Edward Thomas Poet

The Green Elm with its one great bough of gold, lets leaves slip into the grass, one by one…

The poem ‘October’ by the poet Edward Thomas could be written about the landscape of the Hangars that rise behind the village of Steep. Alas no elms here any longer but a swathe of beautiful woodland that could inspire any of us to write.

Edward Thomas Poet

View from the Shoulder of Mutton Hill Steep

Edward Thomas was a celebrated writer, born in Lambeth a student of Oxford University. His writing included book reviews, prose and a novel and he only turned to writing poetry, which he considered the most noble of literature, when he moved to Steep. Thomas and his family made the move when he and his wife Helen decided their children would be educated at Bedales School. The author lived in three different houses in the village and drew inspiration to write his poems from the beautiful countryside around.

On the Shoulder of Mutton Hill, high above the village of Steep, sits the Edward Thomas Memorial stone and it was the walk up to this hill that Edward Thomas regularly made, that inspired the poem ‘When I first came here’.

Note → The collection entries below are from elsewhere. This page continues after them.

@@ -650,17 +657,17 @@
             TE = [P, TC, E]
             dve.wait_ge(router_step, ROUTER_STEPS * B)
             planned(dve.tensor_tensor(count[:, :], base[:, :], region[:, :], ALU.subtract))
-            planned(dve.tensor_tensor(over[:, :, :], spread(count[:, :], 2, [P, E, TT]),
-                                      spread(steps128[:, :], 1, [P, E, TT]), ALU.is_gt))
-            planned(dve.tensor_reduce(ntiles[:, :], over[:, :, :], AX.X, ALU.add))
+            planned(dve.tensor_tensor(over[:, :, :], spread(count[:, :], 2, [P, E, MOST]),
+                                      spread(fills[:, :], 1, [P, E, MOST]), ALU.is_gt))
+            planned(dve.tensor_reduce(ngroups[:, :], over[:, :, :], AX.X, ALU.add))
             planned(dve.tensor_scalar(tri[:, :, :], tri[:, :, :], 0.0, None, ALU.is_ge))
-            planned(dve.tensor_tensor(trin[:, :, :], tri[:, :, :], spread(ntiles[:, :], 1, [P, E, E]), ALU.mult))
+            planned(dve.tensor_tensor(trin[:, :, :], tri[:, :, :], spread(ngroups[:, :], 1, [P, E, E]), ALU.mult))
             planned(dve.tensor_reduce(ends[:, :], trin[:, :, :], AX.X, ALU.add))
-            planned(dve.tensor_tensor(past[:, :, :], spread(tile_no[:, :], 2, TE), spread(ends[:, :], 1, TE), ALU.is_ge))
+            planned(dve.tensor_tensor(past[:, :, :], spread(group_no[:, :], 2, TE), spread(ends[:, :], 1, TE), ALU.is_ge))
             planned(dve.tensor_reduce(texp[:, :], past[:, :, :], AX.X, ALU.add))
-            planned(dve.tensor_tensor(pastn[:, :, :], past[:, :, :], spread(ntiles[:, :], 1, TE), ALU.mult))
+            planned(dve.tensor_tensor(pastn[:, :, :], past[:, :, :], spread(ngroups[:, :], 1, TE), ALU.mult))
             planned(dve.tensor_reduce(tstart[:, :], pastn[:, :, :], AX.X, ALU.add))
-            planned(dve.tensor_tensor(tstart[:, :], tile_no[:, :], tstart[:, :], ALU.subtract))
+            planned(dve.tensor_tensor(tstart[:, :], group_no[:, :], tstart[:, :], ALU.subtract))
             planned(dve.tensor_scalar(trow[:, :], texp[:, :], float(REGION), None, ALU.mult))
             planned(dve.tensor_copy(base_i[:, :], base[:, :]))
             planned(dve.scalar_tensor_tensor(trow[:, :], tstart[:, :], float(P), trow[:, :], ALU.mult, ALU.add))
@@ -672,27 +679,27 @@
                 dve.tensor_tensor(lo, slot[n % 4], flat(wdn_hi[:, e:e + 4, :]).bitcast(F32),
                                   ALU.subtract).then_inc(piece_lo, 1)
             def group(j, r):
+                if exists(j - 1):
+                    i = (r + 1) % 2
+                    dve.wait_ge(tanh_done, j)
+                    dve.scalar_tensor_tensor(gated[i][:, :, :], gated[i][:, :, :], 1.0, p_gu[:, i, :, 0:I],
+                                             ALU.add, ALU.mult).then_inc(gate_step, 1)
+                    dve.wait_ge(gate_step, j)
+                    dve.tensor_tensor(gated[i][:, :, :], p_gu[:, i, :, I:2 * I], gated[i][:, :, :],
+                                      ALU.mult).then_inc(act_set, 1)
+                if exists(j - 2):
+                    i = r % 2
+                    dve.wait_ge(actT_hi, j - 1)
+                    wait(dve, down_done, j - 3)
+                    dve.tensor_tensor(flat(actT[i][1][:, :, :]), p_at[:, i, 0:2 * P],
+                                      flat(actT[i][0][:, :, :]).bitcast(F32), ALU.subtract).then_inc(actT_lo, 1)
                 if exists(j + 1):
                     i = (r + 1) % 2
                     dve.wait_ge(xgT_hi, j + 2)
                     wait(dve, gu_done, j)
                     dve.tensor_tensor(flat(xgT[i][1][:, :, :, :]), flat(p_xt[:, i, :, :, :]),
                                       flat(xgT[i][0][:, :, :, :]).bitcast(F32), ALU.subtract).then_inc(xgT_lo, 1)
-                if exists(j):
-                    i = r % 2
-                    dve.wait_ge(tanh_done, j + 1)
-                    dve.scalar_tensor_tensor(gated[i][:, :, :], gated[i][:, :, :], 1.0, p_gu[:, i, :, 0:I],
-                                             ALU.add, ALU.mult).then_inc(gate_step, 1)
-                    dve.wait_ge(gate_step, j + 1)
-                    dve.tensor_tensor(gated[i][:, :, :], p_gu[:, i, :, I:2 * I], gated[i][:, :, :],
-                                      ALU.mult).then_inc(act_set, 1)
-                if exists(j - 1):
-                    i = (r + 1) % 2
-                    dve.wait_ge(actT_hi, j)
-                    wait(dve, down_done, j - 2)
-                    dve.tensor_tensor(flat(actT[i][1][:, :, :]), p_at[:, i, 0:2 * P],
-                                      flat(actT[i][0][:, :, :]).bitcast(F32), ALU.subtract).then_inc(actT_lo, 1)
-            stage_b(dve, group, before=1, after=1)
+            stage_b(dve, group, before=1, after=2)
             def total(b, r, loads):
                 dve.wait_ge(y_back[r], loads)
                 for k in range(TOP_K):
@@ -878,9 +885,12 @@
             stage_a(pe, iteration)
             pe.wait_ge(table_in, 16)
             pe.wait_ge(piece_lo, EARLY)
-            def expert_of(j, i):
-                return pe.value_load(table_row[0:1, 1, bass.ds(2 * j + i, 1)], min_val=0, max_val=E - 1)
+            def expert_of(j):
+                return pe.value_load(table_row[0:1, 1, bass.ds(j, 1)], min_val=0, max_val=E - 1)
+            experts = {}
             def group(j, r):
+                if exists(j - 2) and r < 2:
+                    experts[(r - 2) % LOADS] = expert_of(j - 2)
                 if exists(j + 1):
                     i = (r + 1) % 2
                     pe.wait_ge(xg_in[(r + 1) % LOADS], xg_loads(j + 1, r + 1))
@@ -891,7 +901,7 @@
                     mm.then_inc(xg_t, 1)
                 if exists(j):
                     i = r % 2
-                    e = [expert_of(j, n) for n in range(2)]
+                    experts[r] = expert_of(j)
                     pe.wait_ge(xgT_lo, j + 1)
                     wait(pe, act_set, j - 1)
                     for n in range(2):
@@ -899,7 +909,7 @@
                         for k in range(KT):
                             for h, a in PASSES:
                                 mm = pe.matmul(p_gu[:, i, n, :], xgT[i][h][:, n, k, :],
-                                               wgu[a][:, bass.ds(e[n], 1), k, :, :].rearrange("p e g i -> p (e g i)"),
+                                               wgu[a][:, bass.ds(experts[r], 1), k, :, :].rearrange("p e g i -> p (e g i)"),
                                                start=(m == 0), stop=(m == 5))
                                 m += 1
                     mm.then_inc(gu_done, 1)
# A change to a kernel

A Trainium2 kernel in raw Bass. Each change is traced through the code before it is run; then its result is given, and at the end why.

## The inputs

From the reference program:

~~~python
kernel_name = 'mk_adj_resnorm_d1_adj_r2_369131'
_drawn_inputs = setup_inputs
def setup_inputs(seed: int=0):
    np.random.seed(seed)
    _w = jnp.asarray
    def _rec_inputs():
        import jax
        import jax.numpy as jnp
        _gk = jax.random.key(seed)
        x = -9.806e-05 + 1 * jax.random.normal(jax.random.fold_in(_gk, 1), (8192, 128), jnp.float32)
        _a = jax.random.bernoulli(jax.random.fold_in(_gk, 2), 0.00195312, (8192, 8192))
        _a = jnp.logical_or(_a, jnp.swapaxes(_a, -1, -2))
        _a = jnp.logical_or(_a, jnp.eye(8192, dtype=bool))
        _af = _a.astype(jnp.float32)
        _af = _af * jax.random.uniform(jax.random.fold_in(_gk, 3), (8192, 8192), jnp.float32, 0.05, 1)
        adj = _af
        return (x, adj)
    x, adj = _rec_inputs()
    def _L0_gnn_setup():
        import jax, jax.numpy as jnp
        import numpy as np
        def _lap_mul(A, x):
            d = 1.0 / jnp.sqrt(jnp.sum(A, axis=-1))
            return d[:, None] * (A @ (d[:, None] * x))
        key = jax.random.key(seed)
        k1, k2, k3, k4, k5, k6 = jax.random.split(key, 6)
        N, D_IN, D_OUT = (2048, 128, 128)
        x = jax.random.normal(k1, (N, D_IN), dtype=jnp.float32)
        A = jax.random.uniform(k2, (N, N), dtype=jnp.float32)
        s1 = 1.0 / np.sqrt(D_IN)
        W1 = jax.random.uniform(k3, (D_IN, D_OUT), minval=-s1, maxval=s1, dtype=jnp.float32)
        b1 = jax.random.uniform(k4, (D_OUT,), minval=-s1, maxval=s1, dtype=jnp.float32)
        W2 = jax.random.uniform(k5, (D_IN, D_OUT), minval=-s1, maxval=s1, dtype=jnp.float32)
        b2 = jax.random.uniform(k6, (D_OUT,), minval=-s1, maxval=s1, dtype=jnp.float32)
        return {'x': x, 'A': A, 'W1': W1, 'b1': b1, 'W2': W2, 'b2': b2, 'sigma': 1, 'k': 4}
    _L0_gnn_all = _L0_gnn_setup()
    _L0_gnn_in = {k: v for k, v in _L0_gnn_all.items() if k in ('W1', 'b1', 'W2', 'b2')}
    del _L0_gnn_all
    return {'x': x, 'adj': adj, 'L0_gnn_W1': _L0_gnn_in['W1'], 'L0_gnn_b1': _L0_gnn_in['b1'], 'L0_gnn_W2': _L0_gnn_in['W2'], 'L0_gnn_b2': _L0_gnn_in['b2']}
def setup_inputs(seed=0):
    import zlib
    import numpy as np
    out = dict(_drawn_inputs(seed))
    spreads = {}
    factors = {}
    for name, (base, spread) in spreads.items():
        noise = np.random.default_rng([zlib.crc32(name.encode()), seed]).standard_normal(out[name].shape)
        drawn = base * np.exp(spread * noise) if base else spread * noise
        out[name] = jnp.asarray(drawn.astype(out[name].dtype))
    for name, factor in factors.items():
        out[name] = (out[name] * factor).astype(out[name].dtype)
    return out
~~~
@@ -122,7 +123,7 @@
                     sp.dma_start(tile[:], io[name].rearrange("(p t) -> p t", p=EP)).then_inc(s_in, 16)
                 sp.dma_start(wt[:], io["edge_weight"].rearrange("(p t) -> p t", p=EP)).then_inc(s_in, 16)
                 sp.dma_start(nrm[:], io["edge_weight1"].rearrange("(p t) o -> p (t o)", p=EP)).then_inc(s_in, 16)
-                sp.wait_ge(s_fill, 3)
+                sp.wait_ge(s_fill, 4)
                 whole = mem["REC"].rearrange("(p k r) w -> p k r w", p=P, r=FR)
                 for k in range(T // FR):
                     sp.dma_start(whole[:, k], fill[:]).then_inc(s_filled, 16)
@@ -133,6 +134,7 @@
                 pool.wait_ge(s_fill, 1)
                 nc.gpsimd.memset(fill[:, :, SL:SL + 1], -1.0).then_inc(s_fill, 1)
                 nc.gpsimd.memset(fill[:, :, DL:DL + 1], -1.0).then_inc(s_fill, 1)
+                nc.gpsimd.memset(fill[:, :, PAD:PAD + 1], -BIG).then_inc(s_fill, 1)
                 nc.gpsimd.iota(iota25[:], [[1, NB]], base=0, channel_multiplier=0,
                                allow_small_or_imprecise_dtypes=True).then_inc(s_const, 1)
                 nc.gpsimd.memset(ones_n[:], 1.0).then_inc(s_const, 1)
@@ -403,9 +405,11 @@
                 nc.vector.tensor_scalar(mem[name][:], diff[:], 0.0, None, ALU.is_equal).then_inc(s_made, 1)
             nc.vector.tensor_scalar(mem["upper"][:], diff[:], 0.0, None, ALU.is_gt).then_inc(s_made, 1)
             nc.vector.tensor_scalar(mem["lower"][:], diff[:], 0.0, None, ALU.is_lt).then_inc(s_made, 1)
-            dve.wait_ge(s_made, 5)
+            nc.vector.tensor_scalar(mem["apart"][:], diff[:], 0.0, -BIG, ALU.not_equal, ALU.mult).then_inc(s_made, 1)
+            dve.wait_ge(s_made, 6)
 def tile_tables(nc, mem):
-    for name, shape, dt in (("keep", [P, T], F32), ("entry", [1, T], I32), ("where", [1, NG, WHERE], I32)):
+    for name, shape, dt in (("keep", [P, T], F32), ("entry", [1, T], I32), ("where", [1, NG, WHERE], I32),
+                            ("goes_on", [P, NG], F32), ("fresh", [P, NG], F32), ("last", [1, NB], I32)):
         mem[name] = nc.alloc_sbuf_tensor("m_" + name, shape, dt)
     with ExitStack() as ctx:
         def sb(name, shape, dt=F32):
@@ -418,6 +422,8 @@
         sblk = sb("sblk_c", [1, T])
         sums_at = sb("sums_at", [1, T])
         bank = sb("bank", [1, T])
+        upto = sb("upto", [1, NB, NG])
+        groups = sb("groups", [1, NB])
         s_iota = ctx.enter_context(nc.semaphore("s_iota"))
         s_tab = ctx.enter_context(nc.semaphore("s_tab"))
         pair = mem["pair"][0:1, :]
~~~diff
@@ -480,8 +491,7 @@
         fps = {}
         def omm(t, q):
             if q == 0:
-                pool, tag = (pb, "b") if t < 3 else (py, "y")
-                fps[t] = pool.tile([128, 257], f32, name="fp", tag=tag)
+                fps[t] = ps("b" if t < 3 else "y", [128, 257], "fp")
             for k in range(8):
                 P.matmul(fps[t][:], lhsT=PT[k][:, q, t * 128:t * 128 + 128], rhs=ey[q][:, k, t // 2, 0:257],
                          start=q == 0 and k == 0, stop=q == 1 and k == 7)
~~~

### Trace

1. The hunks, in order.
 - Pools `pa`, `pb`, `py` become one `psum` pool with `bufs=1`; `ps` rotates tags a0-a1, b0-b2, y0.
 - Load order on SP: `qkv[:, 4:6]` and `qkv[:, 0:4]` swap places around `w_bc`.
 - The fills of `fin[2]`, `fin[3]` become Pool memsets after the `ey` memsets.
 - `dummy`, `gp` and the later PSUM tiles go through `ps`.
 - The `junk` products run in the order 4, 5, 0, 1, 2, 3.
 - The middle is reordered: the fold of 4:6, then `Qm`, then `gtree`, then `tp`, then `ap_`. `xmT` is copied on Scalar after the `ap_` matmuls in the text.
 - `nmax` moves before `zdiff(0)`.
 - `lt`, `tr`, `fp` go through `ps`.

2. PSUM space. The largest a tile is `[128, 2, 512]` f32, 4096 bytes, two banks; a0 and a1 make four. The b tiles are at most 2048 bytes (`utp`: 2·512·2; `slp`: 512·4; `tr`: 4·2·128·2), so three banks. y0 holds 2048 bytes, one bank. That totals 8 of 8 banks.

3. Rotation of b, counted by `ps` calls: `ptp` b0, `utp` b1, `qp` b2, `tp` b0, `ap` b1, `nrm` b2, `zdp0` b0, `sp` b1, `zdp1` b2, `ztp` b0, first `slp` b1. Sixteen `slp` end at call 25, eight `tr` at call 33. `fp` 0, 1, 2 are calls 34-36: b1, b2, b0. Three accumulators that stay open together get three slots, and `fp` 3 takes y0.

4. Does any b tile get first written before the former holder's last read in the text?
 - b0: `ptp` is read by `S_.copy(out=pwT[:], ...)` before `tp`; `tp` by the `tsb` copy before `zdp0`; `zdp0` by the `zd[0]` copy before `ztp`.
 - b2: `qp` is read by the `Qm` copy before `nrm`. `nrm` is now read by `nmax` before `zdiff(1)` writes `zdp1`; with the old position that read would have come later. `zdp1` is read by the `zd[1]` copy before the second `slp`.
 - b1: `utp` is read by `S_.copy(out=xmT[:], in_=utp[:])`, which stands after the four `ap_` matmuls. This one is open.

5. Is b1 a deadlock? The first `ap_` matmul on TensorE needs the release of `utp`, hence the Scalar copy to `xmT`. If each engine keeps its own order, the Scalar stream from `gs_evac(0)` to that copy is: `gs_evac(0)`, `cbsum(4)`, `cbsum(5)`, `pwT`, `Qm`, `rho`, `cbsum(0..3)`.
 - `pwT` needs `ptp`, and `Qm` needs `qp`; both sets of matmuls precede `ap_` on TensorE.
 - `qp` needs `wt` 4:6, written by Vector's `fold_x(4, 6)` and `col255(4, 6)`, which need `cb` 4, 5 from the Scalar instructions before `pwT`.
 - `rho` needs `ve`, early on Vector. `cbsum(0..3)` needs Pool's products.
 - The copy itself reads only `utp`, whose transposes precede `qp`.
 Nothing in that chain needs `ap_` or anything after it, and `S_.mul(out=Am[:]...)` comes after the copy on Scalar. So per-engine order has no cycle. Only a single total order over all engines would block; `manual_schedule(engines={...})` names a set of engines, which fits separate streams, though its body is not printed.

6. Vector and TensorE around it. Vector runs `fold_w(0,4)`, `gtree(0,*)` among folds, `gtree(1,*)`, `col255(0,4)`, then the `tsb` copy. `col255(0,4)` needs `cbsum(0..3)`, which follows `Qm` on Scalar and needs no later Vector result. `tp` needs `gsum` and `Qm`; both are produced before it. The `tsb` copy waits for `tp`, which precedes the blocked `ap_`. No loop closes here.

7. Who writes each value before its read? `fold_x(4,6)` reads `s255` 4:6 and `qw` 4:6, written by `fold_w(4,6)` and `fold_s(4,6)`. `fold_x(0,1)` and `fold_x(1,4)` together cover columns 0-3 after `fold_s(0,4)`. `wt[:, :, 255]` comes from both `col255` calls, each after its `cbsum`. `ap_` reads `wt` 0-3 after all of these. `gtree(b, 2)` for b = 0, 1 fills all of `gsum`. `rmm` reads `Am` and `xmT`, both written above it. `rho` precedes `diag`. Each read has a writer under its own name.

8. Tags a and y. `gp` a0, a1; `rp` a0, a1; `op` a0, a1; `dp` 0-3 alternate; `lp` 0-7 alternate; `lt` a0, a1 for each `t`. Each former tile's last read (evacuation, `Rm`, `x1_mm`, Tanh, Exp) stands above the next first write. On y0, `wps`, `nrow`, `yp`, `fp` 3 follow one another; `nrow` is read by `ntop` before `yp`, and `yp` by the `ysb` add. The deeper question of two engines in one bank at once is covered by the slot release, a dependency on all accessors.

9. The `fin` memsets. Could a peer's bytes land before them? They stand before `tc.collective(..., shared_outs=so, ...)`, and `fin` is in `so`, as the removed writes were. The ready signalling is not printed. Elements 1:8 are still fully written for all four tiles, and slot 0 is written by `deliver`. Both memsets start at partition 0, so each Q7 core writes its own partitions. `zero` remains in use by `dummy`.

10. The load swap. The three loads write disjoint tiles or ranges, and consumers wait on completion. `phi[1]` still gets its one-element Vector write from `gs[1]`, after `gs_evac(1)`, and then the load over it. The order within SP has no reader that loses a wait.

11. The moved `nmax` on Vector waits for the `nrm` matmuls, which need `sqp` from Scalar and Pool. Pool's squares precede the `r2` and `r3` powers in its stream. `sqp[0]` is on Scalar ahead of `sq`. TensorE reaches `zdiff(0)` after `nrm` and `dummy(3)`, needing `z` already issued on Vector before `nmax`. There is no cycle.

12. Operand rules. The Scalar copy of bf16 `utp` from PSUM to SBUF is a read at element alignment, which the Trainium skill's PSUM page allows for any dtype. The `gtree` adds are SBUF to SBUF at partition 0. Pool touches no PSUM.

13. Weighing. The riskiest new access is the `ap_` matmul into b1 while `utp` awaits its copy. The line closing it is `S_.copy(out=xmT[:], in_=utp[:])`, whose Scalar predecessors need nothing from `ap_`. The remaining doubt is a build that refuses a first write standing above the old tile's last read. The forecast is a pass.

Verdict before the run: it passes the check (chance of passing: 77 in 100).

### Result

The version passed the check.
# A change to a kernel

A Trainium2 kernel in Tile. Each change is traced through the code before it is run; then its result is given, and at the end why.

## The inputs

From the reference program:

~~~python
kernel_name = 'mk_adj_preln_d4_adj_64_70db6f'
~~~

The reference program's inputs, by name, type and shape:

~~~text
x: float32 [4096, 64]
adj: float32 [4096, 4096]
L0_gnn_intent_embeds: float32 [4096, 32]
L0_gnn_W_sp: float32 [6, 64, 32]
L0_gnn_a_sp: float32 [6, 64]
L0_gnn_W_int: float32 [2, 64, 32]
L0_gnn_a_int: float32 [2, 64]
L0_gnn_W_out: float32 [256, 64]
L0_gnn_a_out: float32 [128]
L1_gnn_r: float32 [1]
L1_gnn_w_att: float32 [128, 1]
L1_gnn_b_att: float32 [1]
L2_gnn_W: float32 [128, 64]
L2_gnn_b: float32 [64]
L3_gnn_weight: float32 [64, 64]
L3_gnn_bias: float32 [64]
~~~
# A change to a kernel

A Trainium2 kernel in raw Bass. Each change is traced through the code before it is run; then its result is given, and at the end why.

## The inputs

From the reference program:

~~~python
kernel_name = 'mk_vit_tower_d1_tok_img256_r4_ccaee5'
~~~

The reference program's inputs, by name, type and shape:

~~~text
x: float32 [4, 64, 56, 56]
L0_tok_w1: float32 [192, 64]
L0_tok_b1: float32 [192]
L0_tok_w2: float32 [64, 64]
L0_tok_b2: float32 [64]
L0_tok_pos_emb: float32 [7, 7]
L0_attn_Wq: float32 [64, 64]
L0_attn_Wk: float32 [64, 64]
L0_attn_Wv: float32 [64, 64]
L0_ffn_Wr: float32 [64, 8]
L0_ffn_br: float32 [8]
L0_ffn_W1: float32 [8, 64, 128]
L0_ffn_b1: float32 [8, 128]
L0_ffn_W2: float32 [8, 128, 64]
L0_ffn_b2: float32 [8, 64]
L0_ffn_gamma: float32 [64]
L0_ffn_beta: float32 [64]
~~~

WHEN first I came here I had hope,
Hope for I knew not what. Fast beat
My heart at the sight of the tall slope
Or grass and yews, as if my feet
Only by scaling its steps of chalk
Would see something no other hill
Ever disclosed. And now I walk
Down it the last time. Never will
My heart beat so again at sight
Of any hill although as fair
And loftier. For infinite
The change, late unperceived, this year,
The twelfth, suddenly, shows me plain.
Hope now,–not health nor cheerfulness,
Since they can come and go again,
As often one brief hour witnesses,–
Just hope has gone forever. Perhaps
I may love other hills yet more
Than this: the future and the maps
Hide something I was waiting for.
One thing I know, that love with chance
And use and time and necessity
Will grow, and louder the heart’s dance
At parting than at meeting be.

Edward Thomas PoetThe stone was erected by Walter de la Mare in 1937 and the view of fifty miles of the South Downs is stunning.

In the village itself there are many references to Edward Thomas. His death during the First World War at Arras in 1917, is remembered on the village war memorial in Mill Lane and in the church he is commemorated by two engraved windows by Laurence Whistler.